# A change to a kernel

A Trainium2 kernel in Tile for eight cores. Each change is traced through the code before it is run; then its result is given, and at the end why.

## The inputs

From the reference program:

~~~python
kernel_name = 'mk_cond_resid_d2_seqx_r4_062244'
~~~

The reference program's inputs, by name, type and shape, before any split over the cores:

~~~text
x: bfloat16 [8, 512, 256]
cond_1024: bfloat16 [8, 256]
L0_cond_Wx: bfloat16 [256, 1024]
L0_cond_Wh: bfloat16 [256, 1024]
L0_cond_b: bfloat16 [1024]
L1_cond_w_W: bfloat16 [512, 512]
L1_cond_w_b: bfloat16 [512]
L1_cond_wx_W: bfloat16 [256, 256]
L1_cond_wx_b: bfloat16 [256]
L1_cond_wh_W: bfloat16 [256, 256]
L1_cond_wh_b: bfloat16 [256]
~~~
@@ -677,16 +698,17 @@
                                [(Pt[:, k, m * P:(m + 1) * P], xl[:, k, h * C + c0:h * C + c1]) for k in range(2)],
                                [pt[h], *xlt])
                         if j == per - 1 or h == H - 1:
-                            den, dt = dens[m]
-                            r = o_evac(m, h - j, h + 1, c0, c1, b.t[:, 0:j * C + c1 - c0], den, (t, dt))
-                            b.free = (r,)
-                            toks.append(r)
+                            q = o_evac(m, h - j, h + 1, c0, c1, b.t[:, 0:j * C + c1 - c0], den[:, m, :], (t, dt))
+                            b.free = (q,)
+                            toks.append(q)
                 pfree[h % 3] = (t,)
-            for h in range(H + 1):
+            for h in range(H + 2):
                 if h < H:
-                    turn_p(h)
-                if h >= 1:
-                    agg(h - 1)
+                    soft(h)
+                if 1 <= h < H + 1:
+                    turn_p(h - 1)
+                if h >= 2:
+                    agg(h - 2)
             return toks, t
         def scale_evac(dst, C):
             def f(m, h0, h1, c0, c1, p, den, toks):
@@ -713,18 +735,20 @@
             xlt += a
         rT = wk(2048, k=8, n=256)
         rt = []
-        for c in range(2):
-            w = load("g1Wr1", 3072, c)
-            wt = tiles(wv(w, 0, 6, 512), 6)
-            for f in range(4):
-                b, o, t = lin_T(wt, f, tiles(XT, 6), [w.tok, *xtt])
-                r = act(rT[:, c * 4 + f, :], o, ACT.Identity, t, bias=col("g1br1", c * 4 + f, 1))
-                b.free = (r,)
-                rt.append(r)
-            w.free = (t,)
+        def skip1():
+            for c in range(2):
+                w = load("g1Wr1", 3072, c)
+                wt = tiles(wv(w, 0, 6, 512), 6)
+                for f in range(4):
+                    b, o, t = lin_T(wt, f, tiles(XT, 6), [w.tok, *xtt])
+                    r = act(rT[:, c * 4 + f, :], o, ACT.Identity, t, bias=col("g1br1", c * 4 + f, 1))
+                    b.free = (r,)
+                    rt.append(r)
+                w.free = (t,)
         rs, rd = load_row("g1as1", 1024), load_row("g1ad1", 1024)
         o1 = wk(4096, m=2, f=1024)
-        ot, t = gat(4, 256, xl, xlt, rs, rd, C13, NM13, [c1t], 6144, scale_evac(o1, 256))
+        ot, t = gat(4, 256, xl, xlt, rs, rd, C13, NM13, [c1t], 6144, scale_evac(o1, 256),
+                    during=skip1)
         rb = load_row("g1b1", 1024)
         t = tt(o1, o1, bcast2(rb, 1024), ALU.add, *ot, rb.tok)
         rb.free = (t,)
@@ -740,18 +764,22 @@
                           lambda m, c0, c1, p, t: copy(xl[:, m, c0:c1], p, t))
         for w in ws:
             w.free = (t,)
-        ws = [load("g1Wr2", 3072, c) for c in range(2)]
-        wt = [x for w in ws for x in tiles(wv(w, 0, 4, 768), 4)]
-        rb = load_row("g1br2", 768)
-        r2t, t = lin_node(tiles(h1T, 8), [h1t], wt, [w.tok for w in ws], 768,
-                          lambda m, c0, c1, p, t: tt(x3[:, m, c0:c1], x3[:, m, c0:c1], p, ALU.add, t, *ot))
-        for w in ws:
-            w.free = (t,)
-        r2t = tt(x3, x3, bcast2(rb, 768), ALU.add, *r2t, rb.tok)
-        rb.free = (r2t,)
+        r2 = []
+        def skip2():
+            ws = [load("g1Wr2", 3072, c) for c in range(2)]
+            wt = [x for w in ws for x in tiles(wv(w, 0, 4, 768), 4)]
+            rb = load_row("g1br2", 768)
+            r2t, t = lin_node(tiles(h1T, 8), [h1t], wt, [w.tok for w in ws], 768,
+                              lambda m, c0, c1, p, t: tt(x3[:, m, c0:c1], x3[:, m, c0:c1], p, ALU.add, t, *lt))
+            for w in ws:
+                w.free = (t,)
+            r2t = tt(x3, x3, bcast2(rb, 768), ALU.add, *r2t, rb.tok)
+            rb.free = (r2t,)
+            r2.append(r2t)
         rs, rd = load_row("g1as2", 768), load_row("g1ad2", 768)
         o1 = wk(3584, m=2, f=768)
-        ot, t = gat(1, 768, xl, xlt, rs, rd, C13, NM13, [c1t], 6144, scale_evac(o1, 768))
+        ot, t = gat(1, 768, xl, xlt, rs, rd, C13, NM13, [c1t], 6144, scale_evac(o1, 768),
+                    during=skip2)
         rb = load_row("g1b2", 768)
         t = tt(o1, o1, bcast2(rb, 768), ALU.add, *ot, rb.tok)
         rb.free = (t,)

________________________

## What is required
Find the lines in the material above that include the string "toks", and state how many there are without any other text.

## Solution for this task
4